The production fits the vibe of the lyrics, as Buckwild hooks up a loop of Surface’s “Happy.” Neither emcee was a stranger to rhyming over smoother, R&B-influenced tracks, but I personally had hoped to hear them over more rugged production. The main glaring weakness is the R&B vocalist who pops on the track’s hook and adds nothing to the song. Again, “Fast Life” is not a disappointment by any means, but it falls just short of the high bar that the two emcees had set by then.
G Rap enlists B-1 and Grimm, another pair of upcoming street emcees, on a pair of tracks. The Queens native B-1 was a fixture on the NYC underground scene in the late ’90s, releasing numerous independent 12s. These days Grimm is better known as MF Grimm or GM Grimm, longtime friend of MF DOOM and one of the architects of the Monsta Island Czars crew. A year before 4,5,6 was released, he survived a shooting that left him paralyzed from the waist down.
The three come together first on “Take ’Em To War,” which sounds like some sinister gothic Western shit, as T-Ray samples and re-freaks David Axelrod’s “Divine Image.” G Rap delivers not only his best verse on the album, but also among the best verses of his career, describing in detail him hunting and gunning down an unsuspecting adversary. He raps, ”You got beef? Go get yourself a wreath, because it's murder/ ’Cause I put holes in my beef like fuckin White Castle burgers.”
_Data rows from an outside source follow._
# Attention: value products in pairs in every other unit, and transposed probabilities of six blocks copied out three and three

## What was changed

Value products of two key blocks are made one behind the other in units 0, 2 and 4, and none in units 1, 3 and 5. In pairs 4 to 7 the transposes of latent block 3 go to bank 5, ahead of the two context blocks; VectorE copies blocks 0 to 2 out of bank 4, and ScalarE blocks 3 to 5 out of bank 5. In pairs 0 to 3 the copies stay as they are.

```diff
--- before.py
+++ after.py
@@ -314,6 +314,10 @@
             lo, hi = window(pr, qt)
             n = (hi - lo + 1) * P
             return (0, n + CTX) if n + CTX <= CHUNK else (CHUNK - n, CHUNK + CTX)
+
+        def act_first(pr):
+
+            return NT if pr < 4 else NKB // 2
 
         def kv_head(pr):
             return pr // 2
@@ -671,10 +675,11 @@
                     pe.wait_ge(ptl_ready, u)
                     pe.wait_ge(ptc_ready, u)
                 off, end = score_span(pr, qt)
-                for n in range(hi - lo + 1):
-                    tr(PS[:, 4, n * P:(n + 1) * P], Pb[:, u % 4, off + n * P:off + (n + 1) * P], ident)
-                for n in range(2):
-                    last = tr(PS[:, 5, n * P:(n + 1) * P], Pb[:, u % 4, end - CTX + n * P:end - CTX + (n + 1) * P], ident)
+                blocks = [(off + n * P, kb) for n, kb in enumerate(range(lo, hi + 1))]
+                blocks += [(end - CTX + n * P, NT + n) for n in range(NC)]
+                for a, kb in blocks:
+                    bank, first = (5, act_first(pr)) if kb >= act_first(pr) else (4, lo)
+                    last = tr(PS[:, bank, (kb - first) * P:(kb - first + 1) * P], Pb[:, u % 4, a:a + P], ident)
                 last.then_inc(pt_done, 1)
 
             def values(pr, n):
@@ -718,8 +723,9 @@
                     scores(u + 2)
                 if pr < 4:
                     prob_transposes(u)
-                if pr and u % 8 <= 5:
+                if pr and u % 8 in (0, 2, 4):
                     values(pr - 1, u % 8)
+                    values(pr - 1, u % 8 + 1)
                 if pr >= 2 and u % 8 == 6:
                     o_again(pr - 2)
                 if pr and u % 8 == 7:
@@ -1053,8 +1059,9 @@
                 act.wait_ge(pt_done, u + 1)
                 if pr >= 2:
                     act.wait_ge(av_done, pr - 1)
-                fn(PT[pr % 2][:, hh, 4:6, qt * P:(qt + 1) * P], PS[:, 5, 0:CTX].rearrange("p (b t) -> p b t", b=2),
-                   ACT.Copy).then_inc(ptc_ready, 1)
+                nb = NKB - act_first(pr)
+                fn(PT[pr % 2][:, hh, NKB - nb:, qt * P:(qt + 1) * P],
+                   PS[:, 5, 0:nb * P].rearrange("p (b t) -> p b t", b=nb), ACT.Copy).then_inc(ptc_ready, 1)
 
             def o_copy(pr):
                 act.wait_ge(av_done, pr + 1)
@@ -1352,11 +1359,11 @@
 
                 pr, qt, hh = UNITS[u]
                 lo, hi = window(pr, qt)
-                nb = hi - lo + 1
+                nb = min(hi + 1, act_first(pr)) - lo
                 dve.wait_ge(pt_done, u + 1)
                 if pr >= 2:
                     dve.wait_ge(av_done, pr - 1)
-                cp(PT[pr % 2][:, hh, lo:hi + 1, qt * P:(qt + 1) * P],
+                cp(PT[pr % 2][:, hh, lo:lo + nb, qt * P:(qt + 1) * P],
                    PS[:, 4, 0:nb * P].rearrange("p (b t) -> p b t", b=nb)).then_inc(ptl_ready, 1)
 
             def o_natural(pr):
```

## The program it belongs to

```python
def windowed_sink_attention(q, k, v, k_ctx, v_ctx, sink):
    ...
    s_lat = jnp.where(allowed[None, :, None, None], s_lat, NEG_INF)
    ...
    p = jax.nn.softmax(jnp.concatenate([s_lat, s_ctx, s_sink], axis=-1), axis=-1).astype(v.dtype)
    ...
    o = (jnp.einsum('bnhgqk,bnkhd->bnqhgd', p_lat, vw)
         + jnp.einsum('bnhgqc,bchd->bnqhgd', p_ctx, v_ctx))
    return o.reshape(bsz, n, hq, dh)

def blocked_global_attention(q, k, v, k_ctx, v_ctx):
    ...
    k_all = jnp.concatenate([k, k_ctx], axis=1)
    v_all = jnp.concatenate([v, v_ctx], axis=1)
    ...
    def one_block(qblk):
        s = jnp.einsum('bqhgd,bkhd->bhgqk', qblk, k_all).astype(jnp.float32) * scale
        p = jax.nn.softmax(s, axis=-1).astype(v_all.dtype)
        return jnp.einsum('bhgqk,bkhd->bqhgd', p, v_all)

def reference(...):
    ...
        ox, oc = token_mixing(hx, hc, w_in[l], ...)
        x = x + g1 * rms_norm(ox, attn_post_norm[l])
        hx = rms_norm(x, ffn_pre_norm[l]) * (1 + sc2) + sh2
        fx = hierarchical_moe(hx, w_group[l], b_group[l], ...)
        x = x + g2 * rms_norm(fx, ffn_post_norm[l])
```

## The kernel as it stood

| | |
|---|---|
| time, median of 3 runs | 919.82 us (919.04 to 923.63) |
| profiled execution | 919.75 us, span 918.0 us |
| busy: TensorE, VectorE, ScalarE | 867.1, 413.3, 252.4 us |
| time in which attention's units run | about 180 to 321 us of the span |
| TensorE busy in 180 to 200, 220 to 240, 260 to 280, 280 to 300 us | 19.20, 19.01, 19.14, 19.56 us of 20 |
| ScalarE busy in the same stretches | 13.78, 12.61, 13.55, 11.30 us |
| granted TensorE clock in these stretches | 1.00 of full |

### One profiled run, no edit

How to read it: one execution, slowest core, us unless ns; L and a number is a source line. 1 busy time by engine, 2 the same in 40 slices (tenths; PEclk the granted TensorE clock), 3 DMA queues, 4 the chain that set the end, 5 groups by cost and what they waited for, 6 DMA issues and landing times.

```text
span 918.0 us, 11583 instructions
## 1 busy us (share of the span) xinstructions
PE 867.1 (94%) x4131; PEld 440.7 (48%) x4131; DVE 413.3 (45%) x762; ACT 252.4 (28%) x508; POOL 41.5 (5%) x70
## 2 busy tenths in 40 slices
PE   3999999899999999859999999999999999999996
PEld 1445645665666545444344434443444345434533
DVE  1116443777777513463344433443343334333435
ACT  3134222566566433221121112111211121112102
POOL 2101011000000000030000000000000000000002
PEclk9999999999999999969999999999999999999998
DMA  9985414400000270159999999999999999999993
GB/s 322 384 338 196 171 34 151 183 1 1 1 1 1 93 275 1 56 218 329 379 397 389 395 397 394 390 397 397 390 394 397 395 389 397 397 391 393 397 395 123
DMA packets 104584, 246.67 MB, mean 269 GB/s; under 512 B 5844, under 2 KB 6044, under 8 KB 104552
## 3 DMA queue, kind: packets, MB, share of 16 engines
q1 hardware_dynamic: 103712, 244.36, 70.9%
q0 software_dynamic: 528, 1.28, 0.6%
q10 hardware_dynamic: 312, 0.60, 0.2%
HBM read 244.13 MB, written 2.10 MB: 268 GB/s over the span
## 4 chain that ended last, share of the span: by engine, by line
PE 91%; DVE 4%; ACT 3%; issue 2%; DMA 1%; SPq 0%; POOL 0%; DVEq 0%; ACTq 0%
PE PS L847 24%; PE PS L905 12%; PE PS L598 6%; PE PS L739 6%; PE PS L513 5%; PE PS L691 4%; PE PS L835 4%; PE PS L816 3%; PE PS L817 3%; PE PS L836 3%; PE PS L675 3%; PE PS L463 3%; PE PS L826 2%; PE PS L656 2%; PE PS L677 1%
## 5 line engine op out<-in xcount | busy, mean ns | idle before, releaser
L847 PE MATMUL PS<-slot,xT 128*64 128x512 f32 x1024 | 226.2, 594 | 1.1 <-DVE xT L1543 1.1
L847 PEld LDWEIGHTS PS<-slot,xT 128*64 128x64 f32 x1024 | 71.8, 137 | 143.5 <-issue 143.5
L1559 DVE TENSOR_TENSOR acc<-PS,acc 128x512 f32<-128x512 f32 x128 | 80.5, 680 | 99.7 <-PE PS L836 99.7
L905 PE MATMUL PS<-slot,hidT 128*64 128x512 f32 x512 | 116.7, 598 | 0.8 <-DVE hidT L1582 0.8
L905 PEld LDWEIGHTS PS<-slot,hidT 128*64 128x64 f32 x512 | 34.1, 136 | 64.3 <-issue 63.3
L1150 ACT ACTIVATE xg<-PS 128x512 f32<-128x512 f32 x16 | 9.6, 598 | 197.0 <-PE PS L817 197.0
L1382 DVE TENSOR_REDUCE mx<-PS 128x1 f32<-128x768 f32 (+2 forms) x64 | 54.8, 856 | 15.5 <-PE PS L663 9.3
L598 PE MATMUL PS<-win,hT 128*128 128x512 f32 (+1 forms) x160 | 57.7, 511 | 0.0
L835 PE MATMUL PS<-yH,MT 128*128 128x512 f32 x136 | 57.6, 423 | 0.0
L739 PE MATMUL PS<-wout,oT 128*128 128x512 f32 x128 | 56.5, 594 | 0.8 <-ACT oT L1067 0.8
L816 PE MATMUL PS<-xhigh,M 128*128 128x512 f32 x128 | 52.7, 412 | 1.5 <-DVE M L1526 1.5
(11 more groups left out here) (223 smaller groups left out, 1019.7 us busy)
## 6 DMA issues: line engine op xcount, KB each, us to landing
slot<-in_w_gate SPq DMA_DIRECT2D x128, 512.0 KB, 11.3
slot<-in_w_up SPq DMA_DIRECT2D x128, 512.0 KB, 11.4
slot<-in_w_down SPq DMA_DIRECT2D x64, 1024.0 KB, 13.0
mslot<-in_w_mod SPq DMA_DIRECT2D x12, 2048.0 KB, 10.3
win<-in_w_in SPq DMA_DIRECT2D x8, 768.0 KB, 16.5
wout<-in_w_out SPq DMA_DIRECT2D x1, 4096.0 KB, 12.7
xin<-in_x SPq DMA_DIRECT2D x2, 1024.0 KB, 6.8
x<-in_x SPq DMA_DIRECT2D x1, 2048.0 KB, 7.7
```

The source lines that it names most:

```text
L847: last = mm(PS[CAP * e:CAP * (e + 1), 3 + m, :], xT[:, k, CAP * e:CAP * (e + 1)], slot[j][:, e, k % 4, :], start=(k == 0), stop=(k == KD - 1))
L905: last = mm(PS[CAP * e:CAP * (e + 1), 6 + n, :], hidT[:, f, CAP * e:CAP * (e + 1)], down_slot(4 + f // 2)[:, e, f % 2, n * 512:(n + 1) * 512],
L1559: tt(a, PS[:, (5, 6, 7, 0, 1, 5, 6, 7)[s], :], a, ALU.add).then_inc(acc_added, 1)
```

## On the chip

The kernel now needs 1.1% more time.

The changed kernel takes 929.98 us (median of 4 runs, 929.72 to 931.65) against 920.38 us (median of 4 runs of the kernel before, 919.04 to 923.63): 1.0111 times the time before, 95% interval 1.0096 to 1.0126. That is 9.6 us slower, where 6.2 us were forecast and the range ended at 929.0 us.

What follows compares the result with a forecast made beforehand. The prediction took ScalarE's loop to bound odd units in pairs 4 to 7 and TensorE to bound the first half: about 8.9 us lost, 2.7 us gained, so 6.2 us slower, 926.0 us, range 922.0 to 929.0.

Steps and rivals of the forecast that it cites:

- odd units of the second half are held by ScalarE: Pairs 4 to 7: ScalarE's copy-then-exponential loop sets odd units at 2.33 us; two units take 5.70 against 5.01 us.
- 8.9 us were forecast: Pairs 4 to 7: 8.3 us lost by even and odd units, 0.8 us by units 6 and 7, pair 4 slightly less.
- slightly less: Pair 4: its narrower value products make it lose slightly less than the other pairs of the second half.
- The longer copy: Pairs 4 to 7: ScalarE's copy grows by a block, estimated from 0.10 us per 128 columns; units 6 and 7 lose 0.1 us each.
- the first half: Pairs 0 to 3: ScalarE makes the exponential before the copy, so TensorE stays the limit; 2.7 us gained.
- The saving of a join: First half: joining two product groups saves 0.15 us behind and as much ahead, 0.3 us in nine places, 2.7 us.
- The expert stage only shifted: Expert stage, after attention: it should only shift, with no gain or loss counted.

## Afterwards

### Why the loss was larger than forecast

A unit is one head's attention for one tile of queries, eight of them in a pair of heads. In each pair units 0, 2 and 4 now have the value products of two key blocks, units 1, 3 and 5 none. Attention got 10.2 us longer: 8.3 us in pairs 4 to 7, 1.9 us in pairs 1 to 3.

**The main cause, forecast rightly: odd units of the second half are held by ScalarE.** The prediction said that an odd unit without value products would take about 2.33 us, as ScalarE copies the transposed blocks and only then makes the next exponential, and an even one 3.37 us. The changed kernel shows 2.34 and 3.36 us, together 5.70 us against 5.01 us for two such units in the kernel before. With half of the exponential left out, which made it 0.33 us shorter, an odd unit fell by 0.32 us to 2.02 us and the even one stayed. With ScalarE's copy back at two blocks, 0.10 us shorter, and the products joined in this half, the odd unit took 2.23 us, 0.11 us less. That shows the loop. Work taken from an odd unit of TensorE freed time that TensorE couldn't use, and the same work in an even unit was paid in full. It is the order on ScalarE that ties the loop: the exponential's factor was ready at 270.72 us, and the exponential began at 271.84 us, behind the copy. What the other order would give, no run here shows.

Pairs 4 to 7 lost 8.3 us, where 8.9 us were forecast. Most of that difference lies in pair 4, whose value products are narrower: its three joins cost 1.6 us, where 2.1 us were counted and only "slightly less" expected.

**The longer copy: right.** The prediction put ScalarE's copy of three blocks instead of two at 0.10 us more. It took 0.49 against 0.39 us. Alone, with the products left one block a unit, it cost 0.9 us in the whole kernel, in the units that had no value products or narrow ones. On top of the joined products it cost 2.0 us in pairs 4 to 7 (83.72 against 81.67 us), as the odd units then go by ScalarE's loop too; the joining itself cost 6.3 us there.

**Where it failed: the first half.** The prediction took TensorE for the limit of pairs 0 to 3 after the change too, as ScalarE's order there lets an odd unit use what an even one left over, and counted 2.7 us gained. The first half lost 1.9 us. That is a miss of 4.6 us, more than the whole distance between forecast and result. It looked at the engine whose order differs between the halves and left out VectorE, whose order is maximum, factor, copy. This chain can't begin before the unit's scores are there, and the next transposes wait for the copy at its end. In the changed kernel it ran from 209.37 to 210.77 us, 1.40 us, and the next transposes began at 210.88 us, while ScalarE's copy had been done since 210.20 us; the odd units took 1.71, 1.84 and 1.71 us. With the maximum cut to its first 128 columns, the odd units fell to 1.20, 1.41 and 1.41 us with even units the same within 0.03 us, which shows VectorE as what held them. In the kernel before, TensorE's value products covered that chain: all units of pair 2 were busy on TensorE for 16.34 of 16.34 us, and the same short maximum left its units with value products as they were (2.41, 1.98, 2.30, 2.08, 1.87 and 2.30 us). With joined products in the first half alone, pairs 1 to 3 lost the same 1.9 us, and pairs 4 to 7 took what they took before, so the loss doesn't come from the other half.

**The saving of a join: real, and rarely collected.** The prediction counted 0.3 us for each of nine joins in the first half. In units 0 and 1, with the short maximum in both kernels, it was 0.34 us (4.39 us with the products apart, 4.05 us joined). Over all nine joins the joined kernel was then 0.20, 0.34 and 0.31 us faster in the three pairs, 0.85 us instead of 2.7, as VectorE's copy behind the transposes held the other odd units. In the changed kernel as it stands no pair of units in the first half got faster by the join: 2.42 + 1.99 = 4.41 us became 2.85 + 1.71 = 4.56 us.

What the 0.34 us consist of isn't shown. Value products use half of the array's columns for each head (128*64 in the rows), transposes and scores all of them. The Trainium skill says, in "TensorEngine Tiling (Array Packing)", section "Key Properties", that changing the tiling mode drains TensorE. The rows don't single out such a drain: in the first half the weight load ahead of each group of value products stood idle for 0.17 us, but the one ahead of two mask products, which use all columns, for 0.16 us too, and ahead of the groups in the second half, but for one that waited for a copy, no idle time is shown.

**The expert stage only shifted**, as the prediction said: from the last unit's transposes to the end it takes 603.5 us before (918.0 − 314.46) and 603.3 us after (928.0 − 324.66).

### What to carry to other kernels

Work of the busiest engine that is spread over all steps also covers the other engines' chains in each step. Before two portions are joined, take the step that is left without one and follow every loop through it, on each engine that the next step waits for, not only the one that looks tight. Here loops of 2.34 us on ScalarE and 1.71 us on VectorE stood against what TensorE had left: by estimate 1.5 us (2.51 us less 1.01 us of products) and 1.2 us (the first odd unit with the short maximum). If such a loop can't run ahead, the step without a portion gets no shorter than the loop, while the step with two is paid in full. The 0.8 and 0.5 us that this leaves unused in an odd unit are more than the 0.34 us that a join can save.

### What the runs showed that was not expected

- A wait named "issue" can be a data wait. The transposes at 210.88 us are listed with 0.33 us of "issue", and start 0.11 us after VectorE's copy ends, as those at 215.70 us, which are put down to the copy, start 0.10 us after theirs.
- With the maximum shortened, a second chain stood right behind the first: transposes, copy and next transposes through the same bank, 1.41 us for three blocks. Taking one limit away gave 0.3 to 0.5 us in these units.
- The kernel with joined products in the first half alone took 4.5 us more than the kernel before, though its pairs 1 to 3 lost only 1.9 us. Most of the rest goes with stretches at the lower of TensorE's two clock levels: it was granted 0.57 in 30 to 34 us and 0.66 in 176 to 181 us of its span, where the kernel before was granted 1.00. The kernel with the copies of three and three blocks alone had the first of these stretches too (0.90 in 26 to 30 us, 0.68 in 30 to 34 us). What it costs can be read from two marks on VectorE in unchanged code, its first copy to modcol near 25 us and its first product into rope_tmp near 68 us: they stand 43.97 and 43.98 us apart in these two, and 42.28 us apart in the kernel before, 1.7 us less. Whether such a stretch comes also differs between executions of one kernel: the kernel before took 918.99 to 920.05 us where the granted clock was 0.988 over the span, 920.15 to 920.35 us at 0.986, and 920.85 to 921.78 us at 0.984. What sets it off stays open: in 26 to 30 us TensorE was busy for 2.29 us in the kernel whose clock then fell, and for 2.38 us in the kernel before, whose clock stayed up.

“Money on My Brain” is the slightly more upbeat track, where the trio describes their plots to make money by any means. It’s a stark yet bouncy entry, as Dr. Butcher samples the keyboard intro to Herbie Hancock’s “Chameleon” and puts together a stripped-down drum track. All three emcees detail their efforts to escape their neighborhood and live a charmed life.
4,5,6 signaled the end of an era of sorts. Cold Chillin’, once the proud home to the Juice Crew, spent the next couple of years releasing compilations of their greatest hits and “lost” tracks by their artists before folding. G Rap has continued on with his solo career, releasing another eight or so albums, mostly independently. He’s still extremely talented as an emcee, but only rarely is able to secure production that matches his skill on the mic. Although it signified a pivot in everyone career, 4,5,6 is an extremely admirable effort.